Falta treino e tempo

Outra situação que dificulta o trabalho dos policiais é a falta de projéteis para as pistolas. “Nós só temos 25 munições por ano, então não conseguimos treinar, a não ser que gastemos do nosso bolso para isso. Eu cheguei a ficar seis meses sem utilizar minha pistola e ela travou por falta de uso quando precisei dela”, conta um policial do 5º Distrito Policial, no Bacacheri.

O delegado-geral afirma desconhecer essa “cota de munições e afirma que o policial sempre será ressarcido ao comprovar seu uso. “Já na questão dos treinamentos, eles são vinculados à Escola de Polícia, onde existe munição remanufaturada específica para essa finalidade. Então, os policiais precisam entrar em contato com o delegado divisional responsável e marcar o treino. Nós até incentivamos que façam isso”, rebate.

Conforme os investigadores, também faltam armas não-letais para uso nas campanas e abordagens. Reis confirma a informação e adianta que esses equipamentos nem serão comprados. “Nossos policiais civis atuam em situações diferentes de manifestações de rua ou jogos de futebol, então não temos previsão de adquirir armas assim”, frisa o delegado, que aproveita para citar investimentos recentes em coletes balísticos e 160 pistolas Glock, consideradas as melhores do mundo. “Já compramos para os grupos especiais e a tendência é ampliar para todas as unidades”, promete.

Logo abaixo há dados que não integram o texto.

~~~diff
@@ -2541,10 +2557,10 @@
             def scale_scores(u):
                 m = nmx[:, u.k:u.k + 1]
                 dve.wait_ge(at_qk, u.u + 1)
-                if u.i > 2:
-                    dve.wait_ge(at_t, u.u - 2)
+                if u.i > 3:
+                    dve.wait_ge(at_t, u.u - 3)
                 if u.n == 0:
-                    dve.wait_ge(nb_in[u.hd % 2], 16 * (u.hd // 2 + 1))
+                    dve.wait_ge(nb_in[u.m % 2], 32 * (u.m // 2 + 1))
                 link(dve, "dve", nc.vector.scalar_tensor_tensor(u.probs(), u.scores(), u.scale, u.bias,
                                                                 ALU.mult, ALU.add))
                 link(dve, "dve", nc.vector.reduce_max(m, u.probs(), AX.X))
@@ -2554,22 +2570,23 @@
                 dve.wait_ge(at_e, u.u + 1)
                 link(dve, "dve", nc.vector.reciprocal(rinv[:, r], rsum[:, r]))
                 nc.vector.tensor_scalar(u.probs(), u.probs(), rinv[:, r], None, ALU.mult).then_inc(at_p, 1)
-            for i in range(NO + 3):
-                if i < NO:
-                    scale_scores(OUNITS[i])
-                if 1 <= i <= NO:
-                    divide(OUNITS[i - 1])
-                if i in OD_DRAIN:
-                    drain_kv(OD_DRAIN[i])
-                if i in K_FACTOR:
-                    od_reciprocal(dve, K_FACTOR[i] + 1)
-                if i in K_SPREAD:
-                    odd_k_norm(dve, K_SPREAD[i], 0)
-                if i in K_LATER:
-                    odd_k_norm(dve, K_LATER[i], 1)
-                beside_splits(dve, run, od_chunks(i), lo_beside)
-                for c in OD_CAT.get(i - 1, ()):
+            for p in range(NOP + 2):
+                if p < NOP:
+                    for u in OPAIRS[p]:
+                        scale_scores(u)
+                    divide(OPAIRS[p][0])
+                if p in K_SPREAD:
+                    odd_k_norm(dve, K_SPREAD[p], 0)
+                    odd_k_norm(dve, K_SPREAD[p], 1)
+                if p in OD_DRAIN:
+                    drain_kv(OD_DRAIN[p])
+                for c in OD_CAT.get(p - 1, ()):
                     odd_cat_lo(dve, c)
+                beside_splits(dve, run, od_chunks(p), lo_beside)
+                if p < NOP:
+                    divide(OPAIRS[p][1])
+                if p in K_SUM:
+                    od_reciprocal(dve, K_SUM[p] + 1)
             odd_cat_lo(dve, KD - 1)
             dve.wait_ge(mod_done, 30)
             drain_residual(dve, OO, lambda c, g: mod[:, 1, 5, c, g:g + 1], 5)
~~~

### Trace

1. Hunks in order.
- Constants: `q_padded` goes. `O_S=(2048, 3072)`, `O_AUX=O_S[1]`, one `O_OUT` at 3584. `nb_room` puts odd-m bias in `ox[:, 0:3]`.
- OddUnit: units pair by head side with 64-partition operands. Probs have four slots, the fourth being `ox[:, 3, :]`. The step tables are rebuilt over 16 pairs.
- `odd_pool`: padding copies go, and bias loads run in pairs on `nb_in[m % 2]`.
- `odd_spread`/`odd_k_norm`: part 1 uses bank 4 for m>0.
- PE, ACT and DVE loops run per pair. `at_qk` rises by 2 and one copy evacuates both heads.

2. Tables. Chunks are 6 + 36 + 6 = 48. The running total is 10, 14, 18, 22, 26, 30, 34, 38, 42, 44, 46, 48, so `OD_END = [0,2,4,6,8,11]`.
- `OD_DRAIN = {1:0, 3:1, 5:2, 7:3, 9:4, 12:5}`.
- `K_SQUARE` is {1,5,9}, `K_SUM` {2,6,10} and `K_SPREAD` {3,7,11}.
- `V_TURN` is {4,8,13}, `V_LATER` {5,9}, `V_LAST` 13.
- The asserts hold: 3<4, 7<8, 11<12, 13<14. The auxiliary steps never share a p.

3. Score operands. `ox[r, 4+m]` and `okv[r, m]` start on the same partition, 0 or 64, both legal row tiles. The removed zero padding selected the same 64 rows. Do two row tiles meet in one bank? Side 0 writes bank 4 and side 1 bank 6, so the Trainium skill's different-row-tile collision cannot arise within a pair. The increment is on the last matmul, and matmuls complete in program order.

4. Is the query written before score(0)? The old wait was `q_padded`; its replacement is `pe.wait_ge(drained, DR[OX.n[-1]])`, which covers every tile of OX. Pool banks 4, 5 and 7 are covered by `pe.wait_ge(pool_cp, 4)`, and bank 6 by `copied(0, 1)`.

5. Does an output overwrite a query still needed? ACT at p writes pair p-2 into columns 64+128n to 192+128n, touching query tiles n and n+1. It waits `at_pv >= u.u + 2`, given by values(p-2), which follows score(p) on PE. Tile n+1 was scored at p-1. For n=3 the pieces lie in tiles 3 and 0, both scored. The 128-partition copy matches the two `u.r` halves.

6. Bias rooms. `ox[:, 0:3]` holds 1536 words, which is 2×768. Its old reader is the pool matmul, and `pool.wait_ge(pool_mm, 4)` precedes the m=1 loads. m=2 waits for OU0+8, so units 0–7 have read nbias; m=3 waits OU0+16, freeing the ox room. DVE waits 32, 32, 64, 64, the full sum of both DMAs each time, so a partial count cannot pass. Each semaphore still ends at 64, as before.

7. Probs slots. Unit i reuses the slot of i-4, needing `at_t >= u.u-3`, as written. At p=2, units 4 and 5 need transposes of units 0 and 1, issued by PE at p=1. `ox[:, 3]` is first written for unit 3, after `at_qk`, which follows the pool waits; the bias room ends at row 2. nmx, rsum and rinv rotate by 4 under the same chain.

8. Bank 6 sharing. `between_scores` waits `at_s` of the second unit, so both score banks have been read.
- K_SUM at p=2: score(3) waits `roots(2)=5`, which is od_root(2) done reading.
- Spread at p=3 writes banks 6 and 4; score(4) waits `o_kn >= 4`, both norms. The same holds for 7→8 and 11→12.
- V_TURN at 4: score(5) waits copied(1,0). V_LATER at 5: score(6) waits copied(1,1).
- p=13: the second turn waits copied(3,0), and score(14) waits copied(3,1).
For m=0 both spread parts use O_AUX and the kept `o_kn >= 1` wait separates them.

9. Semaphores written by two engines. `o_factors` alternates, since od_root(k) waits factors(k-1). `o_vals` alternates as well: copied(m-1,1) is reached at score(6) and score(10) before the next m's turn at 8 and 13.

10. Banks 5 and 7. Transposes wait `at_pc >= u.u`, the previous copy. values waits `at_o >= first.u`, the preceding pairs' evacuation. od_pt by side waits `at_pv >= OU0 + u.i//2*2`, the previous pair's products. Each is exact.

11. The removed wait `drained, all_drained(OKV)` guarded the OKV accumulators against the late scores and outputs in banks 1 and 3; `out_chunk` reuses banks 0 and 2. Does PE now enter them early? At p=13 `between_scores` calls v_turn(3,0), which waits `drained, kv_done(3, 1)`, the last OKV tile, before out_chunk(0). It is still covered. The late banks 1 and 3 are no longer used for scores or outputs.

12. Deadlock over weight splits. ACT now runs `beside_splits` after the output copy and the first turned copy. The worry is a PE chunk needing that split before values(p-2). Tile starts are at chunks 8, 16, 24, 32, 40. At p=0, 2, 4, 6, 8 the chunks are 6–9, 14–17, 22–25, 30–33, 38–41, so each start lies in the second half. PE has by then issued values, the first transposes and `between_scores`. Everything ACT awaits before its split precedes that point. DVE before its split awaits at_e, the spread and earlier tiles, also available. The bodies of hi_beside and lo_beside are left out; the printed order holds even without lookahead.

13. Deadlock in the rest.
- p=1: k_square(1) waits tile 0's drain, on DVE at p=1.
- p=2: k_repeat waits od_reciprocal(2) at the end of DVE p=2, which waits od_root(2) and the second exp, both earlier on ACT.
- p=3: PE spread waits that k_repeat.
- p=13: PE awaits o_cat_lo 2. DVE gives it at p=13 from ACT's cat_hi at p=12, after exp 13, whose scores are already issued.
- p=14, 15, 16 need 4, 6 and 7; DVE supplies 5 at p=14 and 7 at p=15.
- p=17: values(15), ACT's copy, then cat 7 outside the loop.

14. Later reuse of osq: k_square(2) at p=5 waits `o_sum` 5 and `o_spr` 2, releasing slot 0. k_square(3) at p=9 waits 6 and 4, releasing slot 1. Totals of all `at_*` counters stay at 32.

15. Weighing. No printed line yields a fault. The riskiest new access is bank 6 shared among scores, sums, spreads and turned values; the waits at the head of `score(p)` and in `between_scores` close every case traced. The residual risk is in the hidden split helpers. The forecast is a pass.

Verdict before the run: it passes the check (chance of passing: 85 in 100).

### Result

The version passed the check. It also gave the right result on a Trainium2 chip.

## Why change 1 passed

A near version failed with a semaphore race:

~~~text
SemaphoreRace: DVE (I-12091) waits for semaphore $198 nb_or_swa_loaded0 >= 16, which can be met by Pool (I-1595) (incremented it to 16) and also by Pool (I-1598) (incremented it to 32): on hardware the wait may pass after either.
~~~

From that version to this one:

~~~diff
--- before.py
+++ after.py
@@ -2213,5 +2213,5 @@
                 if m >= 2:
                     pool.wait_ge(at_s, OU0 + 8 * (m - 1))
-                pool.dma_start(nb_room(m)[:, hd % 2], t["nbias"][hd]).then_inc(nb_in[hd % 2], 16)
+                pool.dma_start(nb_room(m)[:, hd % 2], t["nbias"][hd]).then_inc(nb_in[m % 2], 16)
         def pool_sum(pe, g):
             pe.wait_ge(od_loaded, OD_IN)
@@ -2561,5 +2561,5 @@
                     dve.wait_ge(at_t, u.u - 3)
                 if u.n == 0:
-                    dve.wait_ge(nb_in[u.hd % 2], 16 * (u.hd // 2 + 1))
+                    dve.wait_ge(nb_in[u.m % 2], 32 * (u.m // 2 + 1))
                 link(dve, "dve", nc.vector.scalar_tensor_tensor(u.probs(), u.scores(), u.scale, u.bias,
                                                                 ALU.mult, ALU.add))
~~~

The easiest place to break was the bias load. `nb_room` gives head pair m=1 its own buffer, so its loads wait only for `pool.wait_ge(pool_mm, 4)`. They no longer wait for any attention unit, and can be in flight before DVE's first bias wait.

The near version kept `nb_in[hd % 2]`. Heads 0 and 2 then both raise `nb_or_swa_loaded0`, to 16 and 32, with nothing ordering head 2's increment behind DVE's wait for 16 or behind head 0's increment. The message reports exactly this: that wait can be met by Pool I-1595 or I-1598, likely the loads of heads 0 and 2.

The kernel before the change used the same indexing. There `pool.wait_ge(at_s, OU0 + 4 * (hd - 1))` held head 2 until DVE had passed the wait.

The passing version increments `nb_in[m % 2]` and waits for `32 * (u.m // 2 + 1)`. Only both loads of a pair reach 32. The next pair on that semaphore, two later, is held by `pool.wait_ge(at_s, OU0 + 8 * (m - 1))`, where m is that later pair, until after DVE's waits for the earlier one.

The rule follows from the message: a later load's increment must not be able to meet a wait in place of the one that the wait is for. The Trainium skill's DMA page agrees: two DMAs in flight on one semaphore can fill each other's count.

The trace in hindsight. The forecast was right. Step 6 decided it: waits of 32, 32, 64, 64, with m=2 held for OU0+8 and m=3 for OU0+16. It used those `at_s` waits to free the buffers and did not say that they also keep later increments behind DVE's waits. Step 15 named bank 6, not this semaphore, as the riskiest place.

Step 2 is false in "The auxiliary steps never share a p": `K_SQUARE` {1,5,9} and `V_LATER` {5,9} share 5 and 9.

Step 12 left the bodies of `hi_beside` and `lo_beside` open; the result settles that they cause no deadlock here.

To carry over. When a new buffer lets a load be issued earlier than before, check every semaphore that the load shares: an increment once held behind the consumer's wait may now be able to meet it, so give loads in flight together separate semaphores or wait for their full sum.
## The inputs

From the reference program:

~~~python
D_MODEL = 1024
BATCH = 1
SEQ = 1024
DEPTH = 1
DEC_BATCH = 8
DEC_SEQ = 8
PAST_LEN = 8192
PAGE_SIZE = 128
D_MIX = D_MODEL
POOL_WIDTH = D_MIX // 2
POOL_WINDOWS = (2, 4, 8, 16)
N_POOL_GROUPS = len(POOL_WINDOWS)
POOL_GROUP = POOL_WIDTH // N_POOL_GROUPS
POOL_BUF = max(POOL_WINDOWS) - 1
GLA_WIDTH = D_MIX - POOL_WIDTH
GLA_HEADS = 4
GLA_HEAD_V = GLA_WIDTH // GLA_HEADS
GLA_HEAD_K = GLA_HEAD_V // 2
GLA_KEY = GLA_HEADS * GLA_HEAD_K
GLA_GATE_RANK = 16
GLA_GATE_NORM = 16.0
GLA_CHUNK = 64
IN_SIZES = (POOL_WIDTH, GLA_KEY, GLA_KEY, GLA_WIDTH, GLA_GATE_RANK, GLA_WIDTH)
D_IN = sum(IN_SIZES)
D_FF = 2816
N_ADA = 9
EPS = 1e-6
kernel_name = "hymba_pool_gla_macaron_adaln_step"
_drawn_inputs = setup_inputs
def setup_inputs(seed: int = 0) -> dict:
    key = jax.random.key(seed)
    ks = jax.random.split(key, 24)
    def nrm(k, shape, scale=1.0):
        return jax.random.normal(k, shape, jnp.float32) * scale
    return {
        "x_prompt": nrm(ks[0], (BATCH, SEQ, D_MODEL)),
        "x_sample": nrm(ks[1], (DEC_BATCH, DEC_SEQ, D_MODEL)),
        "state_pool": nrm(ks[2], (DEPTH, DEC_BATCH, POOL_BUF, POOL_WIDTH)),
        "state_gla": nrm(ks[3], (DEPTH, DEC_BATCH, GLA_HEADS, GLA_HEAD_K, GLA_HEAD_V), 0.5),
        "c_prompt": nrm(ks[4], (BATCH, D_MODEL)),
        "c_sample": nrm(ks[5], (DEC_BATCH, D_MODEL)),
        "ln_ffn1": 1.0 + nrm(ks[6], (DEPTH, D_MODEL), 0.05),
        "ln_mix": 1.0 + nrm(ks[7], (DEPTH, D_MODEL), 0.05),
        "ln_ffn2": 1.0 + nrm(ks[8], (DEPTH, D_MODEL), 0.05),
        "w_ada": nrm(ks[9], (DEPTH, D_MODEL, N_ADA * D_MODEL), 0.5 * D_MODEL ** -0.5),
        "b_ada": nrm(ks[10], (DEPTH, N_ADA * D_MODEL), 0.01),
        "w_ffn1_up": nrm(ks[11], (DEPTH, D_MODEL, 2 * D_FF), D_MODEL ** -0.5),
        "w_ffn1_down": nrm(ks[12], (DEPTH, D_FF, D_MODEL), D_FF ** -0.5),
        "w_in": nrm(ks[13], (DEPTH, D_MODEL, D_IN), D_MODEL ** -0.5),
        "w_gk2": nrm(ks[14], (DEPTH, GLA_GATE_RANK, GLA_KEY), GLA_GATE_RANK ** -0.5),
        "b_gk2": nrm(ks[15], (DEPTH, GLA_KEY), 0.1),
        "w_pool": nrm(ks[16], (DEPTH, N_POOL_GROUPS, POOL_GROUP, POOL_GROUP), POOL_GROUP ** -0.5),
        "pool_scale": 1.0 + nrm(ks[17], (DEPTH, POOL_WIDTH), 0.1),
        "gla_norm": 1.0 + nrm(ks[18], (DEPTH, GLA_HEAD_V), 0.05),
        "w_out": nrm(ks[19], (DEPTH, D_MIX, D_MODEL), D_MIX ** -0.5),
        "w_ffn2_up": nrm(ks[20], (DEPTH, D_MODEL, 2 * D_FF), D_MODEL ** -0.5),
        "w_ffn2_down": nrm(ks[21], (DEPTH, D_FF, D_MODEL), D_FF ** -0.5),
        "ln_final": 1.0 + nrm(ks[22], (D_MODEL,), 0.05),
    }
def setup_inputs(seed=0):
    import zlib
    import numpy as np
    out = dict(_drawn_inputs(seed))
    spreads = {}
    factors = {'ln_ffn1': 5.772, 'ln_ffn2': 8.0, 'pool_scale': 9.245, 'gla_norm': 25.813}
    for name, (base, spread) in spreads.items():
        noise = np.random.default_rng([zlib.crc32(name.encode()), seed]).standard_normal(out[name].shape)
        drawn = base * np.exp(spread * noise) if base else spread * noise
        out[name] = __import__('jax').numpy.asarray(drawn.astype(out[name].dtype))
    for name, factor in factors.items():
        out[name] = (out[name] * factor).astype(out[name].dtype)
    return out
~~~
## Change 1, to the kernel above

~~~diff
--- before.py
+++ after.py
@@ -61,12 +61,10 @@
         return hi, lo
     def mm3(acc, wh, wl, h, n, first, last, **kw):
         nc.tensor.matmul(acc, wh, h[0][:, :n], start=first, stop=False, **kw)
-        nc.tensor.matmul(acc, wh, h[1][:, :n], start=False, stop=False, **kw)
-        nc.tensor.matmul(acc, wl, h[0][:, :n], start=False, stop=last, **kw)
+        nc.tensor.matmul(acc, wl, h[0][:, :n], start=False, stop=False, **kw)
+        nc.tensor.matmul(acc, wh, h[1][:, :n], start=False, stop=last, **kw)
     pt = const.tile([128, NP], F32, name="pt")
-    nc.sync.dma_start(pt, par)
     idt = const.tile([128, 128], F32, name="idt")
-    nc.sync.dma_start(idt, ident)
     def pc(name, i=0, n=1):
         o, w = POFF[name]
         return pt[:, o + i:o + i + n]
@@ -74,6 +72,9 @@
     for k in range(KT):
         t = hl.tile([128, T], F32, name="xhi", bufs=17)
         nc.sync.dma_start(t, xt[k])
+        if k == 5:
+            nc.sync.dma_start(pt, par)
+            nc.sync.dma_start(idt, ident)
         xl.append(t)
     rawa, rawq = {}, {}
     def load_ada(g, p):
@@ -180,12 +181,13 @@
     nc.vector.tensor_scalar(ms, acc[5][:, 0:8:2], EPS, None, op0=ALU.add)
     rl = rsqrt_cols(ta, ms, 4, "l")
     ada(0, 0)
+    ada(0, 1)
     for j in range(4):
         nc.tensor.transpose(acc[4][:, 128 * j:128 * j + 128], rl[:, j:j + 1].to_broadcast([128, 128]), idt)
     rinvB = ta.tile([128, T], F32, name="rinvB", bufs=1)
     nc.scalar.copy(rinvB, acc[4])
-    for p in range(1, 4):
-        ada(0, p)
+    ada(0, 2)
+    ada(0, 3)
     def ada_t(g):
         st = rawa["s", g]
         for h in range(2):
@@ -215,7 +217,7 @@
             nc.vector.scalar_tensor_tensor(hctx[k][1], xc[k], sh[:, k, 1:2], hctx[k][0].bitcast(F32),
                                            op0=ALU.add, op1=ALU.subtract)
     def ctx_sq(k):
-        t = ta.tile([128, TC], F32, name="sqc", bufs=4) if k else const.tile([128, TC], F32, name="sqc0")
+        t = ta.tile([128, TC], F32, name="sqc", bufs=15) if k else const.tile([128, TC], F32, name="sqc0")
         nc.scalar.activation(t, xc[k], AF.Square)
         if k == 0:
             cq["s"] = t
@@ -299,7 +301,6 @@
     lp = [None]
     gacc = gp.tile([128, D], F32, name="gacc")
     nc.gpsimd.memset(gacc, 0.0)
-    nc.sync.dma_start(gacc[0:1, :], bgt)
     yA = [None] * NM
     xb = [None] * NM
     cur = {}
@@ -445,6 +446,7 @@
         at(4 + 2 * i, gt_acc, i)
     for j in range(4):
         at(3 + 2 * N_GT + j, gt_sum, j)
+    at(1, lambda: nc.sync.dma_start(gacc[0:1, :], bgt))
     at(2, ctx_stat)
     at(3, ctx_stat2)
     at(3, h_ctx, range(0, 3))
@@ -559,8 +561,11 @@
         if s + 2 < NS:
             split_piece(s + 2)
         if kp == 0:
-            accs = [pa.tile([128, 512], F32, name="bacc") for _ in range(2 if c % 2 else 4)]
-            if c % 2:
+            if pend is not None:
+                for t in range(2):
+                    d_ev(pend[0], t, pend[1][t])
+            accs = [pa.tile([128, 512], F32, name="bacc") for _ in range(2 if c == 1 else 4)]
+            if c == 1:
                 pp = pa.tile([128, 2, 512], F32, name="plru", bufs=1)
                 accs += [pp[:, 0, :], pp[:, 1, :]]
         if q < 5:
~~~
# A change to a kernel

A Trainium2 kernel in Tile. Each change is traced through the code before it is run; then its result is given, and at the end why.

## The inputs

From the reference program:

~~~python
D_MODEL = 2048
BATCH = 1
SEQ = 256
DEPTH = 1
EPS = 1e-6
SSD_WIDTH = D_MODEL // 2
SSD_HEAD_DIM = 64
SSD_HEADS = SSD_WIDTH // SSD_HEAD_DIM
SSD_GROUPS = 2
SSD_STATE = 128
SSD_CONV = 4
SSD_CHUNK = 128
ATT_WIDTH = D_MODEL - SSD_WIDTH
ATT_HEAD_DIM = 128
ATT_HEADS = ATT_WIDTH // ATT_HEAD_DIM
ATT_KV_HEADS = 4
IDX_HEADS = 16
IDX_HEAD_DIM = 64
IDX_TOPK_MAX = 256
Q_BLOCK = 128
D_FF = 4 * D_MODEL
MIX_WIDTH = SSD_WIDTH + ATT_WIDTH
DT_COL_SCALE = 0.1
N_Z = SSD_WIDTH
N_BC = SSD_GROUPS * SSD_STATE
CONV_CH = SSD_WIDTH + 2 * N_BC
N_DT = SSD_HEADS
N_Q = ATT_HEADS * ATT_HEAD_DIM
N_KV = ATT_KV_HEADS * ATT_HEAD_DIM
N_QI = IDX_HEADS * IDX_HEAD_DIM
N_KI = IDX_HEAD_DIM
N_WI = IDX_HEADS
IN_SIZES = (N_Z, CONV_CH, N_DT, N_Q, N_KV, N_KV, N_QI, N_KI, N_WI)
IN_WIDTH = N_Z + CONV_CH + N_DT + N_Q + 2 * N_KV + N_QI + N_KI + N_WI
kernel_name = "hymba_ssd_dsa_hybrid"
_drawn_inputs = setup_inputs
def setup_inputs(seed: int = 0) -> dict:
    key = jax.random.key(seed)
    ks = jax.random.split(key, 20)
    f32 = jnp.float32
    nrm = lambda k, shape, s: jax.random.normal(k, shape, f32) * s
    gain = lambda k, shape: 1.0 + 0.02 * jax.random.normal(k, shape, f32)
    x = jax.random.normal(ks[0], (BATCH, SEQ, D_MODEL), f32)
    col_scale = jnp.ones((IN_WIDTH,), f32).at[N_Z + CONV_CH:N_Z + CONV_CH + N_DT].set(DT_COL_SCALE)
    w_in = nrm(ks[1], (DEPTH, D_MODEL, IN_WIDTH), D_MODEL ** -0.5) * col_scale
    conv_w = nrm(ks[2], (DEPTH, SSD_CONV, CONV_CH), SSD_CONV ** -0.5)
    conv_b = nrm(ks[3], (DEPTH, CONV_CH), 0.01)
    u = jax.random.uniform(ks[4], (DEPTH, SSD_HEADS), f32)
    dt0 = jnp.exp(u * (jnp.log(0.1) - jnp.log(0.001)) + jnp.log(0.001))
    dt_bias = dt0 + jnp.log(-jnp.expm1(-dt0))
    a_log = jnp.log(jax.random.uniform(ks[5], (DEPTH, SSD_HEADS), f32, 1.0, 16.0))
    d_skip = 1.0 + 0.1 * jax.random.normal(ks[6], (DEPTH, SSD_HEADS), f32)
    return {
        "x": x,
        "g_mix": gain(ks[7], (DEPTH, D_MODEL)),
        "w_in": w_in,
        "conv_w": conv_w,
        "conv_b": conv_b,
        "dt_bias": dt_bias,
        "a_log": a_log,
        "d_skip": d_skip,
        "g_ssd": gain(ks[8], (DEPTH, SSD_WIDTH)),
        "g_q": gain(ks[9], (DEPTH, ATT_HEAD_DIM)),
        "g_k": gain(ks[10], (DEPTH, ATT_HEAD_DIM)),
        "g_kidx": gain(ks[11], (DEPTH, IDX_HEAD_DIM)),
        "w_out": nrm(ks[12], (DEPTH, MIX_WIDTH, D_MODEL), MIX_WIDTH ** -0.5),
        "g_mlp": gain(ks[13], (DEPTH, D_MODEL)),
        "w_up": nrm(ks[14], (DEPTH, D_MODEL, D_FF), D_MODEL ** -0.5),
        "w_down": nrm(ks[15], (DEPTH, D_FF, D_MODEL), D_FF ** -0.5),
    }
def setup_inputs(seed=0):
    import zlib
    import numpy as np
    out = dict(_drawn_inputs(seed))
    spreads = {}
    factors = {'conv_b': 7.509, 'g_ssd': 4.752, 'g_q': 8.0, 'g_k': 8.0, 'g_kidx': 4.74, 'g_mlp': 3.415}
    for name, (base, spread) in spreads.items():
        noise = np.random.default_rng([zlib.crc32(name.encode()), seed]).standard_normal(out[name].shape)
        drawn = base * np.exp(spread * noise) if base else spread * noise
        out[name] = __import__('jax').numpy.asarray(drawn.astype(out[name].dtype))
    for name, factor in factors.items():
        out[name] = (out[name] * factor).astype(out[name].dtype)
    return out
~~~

Enquanto aguardam a chegada dessas armas e torcem para que tenham mais recursos que facilitem seu trabalho, os policiais lidam com a mais forte semelhança entre realidade e ficção: o trabalho excessivo. “Sempre vemos nas séries que os policiais passam noites em campana, ficam longe dos filhos e enfrentam conflitos familiares por conta dessa ausência. Eu já saí da ceia de Natal porque aconteceu uma chacina e tive que iniciar a investigação no local do crime. Acabei com a festa em casa, mas localizei e prendi os autores. É uma escolha que precisamos fazer todos os dias para alcançar resultados em nossa função”, exemplifica um investigador.